The drip-drip-drip death spiral of what was once the world’s most systemically dangerous bank continues as Bloomberg reports Deutsche Bank has started cutting at least another 250 jobs at its corporate and investment bank units.

These new firings, which could widen to more than 500, according to Bloomberg‘s sources, comes after bonus payments that Chief Executive Officer John Cryan said were on the “generous” side, helped push the business in the red.

Cryan is trying to motivate and retain top investment banking staff, while keeping a lid on costs following three straight years of losses.

But with revenue at a seven-year low, even a relatively small increase in compensation can cause losses at the securities unit.

Chief Financial Officer James von Moltke has urged a return to more disciplined cost management after the lender scrapped a target for this year.

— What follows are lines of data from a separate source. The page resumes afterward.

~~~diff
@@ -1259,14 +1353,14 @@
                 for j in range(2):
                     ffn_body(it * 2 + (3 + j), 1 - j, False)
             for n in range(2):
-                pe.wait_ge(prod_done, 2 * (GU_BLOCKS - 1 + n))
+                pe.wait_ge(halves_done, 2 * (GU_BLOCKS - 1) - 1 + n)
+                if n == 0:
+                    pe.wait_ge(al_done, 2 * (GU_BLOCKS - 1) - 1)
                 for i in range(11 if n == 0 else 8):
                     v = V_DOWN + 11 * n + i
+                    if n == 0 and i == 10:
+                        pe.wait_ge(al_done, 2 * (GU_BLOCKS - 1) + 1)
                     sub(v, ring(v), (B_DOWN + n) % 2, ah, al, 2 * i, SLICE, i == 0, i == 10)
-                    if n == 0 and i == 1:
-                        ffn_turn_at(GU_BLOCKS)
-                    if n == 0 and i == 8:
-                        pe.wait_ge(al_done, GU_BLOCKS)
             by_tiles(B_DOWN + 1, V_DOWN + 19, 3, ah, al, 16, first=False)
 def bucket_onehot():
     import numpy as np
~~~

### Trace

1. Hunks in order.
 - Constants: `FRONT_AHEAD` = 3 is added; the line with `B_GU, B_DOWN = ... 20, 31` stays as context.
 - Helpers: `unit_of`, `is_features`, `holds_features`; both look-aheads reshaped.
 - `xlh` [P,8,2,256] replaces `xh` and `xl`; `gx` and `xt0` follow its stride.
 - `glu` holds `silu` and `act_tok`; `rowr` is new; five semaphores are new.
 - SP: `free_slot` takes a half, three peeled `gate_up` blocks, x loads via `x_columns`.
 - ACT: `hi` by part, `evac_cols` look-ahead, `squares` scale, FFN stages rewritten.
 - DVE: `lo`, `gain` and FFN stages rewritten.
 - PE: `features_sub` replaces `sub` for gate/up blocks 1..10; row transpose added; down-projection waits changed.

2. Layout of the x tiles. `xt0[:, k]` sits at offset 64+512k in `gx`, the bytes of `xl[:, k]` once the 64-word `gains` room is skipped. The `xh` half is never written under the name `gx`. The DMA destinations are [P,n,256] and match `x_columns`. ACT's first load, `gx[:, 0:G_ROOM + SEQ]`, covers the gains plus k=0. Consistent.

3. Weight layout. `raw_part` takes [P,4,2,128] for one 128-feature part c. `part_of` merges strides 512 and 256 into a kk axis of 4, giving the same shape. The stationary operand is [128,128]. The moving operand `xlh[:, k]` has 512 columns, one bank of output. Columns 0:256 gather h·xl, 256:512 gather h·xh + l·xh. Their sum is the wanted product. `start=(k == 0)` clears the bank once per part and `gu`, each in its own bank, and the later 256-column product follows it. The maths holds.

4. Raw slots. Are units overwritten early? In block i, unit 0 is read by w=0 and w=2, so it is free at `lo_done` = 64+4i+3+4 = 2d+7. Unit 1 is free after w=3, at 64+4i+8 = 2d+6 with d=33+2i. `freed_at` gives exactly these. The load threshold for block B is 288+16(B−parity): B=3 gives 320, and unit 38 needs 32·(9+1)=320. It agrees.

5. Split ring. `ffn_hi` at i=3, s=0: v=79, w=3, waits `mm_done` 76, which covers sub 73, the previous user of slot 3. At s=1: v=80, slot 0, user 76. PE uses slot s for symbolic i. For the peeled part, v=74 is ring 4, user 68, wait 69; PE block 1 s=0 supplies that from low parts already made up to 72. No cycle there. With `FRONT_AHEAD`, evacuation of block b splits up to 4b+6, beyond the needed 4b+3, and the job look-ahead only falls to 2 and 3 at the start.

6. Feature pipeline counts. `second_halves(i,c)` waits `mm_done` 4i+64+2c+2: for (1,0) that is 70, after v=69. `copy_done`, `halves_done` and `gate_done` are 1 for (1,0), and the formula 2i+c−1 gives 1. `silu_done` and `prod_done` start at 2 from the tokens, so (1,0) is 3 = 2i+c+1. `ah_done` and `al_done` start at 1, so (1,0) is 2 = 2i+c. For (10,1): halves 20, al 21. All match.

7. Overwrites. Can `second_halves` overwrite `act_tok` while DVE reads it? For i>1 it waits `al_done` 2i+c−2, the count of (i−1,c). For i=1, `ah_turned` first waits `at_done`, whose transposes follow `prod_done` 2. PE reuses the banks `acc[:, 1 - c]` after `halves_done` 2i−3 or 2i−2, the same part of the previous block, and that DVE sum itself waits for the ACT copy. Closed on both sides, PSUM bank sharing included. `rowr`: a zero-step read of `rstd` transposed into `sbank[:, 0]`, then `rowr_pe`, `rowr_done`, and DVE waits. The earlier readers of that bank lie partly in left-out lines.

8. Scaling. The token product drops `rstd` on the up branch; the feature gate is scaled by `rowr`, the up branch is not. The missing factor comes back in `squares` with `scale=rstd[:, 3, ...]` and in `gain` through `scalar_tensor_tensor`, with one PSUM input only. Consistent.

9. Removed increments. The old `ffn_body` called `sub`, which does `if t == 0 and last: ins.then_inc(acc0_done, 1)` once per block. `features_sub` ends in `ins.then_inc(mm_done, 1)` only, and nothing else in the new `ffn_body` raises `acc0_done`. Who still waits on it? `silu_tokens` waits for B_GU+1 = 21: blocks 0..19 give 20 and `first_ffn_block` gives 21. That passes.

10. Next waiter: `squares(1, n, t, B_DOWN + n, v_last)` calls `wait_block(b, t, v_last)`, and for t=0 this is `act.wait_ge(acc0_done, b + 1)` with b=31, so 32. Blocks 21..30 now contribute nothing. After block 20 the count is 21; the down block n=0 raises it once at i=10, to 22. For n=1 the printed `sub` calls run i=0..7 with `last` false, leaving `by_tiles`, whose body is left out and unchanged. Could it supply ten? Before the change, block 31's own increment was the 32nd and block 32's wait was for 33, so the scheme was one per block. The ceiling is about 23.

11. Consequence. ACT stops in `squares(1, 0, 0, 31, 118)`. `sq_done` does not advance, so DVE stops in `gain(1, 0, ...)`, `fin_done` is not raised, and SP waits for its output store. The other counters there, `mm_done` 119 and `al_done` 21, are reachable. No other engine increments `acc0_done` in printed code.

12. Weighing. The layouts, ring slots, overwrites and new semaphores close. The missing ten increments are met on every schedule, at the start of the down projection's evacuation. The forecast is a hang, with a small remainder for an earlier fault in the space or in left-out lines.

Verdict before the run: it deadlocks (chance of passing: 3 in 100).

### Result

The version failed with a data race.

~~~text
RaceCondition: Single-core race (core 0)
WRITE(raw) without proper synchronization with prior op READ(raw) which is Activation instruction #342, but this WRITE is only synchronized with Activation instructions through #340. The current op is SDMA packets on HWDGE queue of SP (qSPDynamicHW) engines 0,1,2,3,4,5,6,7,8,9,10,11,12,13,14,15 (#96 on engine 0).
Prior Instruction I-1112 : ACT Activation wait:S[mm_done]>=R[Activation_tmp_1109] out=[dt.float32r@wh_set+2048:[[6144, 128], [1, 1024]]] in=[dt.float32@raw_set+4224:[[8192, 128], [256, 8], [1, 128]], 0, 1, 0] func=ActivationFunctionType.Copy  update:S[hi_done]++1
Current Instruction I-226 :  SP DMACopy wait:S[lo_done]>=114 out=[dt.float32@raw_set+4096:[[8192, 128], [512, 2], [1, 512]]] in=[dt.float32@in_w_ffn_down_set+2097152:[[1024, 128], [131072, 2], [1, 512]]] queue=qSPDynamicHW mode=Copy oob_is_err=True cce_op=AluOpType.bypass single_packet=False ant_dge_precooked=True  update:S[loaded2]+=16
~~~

And these “generous” bonuses follow a 27% collapse in trading revenues and the disastrous debacle surrounding China’s HNA liquidating its holdings of the giant German bank.

Imagine how “generous” these bonuses would have been if things were really bad?

As Michael Huenseler at Assenagon noted previously:

“The results are disappointing again and we don’t see anything encouraging in them, reinforcing our doubts in the bank’s strategy and management…There’s no silver lining.

Bloomberg notes that bank officials declined to comment.

For context, Deutsche Bank’s corporate and investment bank employed 17,251 front office full-time staff at the end of last year.

While Deutsche’s share price continues to languish, the last week or so has seen a more concerning re-ignition of short-term counterparty risks as Deutsch Bank’s 1Y Sub CDS spreads have blown out…

Or does someone know something about a short-vol position that DB may be holding?

And even more worrying for the bank itself is the total decoupling of short-term default risk from Germany’s systemic risk…

In other words – you’re on your own Mr. Cryan.